◆ Exercise directions ◆
Show, from the entries below, every line in which "idle" appears.

◆ Information provided ◆
━━━━━━━━━━━━━━━━━━━━━━━━━━━━━━

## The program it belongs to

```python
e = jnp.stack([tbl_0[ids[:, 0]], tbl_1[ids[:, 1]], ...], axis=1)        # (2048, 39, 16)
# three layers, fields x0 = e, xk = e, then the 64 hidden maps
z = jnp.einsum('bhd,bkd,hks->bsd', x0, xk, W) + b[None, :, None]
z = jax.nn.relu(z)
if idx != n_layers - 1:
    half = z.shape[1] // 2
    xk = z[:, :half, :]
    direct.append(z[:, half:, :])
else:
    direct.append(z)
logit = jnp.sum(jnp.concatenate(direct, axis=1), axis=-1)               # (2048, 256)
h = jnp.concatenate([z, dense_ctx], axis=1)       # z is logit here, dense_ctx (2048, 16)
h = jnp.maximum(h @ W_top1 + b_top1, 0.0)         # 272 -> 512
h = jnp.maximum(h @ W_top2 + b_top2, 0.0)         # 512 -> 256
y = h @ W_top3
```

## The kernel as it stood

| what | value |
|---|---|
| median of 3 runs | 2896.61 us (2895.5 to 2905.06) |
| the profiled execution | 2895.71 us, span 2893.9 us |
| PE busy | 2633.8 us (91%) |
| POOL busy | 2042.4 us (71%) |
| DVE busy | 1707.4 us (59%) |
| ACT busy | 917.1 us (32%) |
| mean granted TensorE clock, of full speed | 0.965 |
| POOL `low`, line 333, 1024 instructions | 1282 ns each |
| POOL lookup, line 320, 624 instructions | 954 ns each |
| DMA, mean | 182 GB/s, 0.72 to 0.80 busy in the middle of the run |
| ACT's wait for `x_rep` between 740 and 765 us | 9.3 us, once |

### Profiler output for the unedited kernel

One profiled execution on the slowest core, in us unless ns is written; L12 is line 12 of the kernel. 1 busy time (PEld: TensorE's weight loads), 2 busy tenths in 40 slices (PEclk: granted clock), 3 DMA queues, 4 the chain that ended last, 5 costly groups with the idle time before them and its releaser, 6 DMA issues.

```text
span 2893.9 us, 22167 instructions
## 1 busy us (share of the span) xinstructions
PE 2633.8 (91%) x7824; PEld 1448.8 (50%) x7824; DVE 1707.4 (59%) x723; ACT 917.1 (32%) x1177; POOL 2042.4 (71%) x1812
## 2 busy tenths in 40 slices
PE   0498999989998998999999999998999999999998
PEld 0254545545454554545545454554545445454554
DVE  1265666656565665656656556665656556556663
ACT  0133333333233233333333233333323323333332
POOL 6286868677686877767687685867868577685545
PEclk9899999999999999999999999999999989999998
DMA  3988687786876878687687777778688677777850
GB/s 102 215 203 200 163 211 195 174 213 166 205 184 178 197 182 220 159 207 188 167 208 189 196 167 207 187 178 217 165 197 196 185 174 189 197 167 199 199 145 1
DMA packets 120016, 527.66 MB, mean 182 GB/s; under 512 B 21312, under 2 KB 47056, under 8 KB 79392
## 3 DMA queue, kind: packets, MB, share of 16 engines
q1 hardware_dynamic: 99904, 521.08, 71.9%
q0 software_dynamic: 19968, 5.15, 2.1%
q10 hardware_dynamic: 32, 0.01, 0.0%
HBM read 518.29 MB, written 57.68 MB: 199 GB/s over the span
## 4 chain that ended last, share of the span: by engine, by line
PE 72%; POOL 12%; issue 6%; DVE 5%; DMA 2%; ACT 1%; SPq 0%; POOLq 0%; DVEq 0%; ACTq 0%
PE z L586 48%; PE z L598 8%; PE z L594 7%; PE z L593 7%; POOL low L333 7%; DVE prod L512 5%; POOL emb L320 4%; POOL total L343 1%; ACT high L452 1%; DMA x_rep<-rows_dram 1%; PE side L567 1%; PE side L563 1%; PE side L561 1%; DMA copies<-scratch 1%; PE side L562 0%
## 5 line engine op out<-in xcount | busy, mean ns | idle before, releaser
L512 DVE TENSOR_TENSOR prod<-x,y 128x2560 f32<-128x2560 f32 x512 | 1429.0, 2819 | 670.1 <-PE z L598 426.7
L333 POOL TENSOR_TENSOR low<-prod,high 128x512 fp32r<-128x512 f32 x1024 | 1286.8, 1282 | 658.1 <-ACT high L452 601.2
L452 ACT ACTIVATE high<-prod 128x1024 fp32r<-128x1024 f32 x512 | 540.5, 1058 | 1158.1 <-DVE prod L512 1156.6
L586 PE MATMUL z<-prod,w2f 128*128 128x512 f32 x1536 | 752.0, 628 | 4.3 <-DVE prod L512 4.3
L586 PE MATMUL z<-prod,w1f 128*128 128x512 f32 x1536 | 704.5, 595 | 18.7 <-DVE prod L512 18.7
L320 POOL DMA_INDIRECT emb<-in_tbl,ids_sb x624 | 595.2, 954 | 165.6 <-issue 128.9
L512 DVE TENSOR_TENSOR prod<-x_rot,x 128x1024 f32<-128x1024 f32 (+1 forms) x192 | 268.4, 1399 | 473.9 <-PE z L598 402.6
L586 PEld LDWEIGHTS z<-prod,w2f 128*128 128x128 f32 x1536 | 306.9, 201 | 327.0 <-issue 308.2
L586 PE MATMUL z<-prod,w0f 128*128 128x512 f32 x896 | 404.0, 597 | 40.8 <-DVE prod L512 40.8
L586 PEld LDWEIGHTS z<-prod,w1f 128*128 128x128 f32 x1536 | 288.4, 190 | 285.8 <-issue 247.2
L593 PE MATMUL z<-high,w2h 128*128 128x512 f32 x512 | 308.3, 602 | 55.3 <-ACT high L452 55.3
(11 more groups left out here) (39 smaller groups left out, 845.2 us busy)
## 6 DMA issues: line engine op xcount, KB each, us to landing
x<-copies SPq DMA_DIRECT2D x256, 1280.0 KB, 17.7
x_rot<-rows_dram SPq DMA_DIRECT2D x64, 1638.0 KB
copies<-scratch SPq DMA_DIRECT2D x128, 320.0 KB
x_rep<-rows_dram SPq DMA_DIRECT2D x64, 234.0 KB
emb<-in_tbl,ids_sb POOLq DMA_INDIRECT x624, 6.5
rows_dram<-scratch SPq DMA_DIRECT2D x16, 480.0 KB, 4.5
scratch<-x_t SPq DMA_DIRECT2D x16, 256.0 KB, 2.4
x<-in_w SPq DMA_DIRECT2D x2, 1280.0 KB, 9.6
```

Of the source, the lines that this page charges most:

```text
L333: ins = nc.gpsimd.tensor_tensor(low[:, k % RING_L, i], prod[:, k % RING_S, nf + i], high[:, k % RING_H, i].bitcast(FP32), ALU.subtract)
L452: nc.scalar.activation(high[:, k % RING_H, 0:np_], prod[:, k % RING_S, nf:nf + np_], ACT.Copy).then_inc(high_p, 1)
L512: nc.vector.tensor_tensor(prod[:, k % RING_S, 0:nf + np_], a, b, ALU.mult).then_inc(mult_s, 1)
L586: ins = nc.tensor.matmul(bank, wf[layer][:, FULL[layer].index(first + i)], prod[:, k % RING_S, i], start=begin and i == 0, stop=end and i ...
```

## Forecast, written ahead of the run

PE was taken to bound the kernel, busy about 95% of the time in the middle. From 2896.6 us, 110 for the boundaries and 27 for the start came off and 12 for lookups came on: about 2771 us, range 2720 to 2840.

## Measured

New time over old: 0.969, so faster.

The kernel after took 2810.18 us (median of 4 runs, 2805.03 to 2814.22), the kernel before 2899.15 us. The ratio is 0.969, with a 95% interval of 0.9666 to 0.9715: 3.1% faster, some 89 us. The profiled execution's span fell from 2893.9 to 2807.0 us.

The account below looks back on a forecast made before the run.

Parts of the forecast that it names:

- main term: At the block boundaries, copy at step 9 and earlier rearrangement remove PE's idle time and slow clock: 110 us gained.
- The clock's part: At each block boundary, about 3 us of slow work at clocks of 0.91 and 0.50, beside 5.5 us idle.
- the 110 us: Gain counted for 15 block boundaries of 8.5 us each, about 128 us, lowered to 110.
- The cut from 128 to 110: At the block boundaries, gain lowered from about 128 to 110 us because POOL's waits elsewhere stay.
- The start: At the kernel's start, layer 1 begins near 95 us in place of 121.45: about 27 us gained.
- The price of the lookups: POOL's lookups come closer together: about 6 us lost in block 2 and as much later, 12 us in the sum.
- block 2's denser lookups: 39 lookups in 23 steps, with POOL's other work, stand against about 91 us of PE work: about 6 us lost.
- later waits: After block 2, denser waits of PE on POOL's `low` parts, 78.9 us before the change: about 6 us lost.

━━━━━━━━━━━━━━━━━━━━━━━━━━━━━━

◆ Solution ◆
One profiled execution on the slowest core, in us unless ns is written; L12 is line 12 of the kernel. 1 busy time (PEld: TensorE's weight loads), 2 busy tenths in 40 slices (PEclk: granted clock), 3 DMA queues, 4 the chain that ended last, 5 costly groups with the idle time before them and its releaser, 6 DMA issues.
## 5 line engine op out<-in xcount | busy, mean ns | idle before, releaser
- main term: At the block boundaries, copy at step 9 and earlier rearrangement remove PE's idle time and slow clock: 110 us gained.
- The clock's part: At each block boundary, about 3 us of slow work at clocks of 0.91 and 0.50, beside 5.5 us idle.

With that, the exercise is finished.